The situation was not so rosy over in Greece, and on Greece's request officials from the EU and IMF will fly to Athens for talks on Monday. Last night the Greek ten-year yield again blew out 40-odd basis points before recovering a bit later in the day. Clearly the Greek government is ready to concede that its borrowing situation is untenable and it's time to call in the cavalry.

China's strong GDP result was also not lost on Wall Street last night. The better than expected result is nevertheless potentially an adverse influence as it suggests China must push ahead on further tightening measures, which is effectively a negative. However, talk out of China is that Beijing is unconcerned about 11.9% growth, noting that it is a year-on-year comparative figure to what was a weak quarter last year and that the pace of acceleration in GDP growth is actually slowing from quarter to quarter. Thus many economists maintain any interest rate or currency moves will be held off until later in the year. Beijing may, nevertheless, move to further tighten bank capital requirements as it did earlier this year to slow lending to the property bubble continuing behind the scenes.

See China's GDP Release Surprises Once Again.

The Greek dilemma saw the euro slipping again last night, pushing the US dollar index back up by 0.3% to 80.46. The Aussie was steady at US$0.9353.

Gold rose despite the US dollar by US$4.00 to US$1158.80/oz in response to Greece. London metals traders nevertheless cited the strong Chinese data as reason to buy last night. Nickel made a fresh surge to challenge May 2008 levels by rising 3%, accompanied by substitutable partner zinc with a 2% gain. Copper had yet another go at US$8000/t and yet again failed, actually closing slightly lower at US$7960/t.

Nickel's recent run has been attributed to a supply shortfall in stainless steel, along with short-covering from commodity funds misreading the strength in the first place. However, traders note that Russia typically ships a lot of nickel from its Siberian port before seasonally flooding in the summer, so expectations are for a sudden pick-up in supply these next few weeks.

Oil began the session in a positive mood, again on the Chinese data. But news of a bigger than expected jump in refinery utilisation (meaning increasing gasoline supply) and another increase in natural gas inventories (sending natgas down 5%) dampened enthusiasm. Oil closed up US2c at US$86.75/bbl.
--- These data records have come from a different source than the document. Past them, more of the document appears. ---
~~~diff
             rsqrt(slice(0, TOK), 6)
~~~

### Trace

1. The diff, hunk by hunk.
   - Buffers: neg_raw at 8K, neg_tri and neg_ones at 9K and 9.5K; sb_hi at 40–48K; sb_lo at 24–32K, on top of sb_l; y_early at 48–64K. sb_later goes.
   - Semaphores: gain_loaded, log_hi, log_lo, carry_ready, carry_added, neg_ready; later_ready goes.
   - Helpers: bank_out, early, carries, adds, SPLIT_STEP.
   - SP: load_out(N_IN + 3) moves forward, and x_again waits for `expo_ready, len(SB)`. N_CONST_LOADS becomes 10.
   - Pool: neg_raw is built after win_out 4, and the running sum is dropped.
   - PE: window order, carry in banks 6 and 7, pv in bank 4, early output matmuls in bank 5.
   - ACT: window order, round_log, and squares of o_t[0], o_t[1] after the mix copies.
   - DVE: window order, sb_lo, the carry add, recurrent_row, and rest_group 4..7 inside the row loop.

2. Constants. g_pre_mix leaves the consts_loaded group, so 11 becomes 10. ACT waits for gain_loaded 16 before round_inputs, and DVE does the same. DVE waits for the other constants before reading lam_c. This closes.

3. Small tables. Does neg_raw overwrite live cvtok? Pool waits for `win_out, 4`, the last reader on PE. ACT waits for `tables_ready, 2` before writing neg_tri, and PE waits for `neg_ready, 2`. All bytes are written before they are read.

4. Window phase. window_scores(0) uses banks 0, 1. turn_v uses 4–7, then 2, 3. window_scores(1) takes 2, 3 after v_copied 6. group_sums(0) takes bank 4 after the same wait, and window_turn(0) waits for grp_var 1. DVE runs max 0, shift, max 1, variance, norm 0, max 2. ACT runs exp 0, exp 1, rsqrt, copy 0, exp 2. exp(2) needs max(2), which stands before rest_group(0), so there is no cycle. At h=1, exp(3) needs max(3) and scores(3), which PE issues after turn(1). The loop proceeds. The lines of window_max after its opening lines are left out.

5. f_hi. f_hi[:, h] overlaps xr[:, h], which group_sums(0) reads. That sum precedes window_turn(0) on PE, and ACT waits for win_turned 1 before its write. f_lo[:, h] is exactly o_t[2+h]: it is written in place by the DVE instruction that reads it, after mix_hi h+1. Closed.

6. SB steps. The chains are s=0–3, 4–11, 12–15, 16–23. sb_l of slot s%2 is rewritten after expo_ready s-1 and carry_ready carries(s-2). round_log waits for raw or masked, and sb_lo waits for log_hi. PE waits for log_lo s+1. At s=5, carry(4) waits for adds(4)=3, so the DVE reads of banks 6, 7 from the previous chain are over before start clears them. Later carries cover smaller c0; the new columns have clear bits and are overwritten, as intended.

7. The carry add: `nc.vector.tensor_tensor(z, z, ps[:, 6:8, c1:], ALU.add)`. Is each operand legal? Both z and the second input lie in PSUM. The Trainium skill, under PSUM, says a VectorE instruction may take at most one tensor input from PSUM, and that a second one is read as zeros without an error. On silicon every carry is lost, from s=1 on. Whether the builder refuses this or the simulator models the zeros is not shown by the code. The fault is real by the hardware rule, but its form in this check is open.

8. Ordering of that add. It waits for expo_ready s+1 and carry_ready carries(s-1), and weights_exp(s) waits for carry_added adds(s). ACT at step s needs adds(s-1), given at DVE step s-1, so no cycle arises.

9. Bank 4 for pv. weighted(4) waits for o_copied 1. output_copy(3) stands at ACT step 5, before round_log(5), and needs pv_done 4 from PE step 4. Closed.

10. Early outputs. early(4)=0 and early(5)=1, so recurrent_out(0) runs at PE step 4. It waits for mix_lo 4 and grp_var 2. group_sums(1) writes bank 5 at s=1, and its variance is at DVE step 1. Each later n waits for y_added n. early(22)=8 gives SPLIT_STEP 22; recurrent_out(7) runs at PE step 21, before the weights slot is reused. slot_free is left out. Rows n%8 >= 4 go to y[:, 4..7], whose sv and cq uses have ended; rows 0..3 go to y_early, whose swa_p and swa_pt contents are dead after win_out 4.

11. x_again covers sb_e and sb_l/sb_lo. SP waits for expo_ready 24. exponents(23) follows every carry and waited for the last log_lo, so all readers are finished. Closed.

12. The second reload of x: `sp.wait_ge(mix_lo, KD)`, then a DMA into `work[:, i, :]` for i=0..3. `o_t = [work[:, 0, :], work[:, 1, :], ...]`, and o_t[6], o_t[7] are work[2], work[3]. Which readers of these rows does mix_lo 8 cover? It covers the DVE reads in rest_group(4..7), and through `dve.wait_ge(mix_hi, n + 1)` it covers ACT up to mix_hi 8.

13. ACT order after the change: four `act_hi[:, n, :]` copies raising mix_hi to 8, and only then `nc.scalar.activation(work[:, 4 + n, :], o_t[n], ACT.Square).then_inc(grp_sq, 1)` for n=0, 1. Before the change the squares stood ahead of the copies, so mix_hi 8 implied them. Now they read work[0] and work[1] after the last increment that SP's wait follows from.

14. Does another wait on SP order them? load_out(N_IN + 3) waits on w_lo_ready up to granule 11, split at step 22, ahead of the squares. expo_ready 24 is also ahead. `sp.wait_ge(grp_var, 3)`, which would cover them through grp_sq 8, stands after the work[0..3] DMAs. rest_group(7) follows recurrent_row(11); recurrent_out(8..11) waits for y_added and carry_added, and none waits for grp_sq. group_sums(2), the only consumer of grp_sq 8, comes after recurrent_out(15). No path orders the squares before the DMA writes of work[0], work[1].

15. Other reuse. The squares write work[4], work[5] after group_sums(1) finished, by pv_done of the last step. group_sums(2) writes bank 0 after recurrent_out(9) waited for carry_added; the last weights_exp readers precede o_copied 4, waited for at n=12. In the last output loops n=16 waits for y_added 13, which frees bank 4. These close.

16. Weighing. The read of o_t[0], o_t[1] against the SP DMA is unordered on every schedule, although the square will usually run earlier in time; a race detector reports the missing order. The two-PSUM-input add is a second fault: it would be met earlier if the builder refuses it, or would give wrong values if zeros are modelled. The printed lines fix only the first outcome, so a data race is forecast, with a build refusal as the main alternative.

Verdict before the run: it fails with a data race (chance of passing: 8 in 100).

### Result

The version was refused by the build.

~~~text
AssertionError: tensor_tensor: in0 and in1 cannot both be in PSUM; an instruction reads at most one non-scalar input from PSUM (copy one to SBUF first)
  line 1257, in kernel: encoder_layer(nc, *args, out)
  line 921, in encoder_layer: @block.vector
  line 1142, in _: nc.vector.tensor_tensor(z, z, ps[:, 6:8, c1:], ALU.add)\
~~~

The SPI Overnight was down 4 points.

I have noted in this Report previously that there is a brick wall of resistance for the ASX 200 at 5000. While the S&P 500 is managing so far to hold above its equivalent 1200 break-down mark, yesterday's local trade reinforced that a bit of work has to be done before 5000 can be breached in earnest. There may be the occasional raiding party sneaking past defences, but apparent profit-taking yesterday is evidence a clear new leg up will require a bit more fundamental incentive.

The US reporting season is clearly a swing factor here. After the bell last night Google reported earnings of US$6.76 per share and revenue of US$5.06bn against expectation of US$6.60 and US$4.95bn. But the apparently strong result did not inspire investors and Google shares are down 5% in the after-market. Aside from “sell the fact” profit-taking after a previously strong run in Google shares, the result showed a drop in prices paid per ad on Google which was not a positive sign.

Chip-maker Advanced Micro Devices posted an earnings per share gain of US9c on revenue of US$1.57bn against expectation of a US7c loss on revenue of US$1.54bn. But its shares are also down 5% in the after-market, with uninspiring guidance this time to blame. Wall Street had piled into AMD following the stellar result from rival Intel earlier this week.

Tonight in the US sees results for Dow components Bank of America and General Electric. Housing starts and consumer confidence data will also be of interest.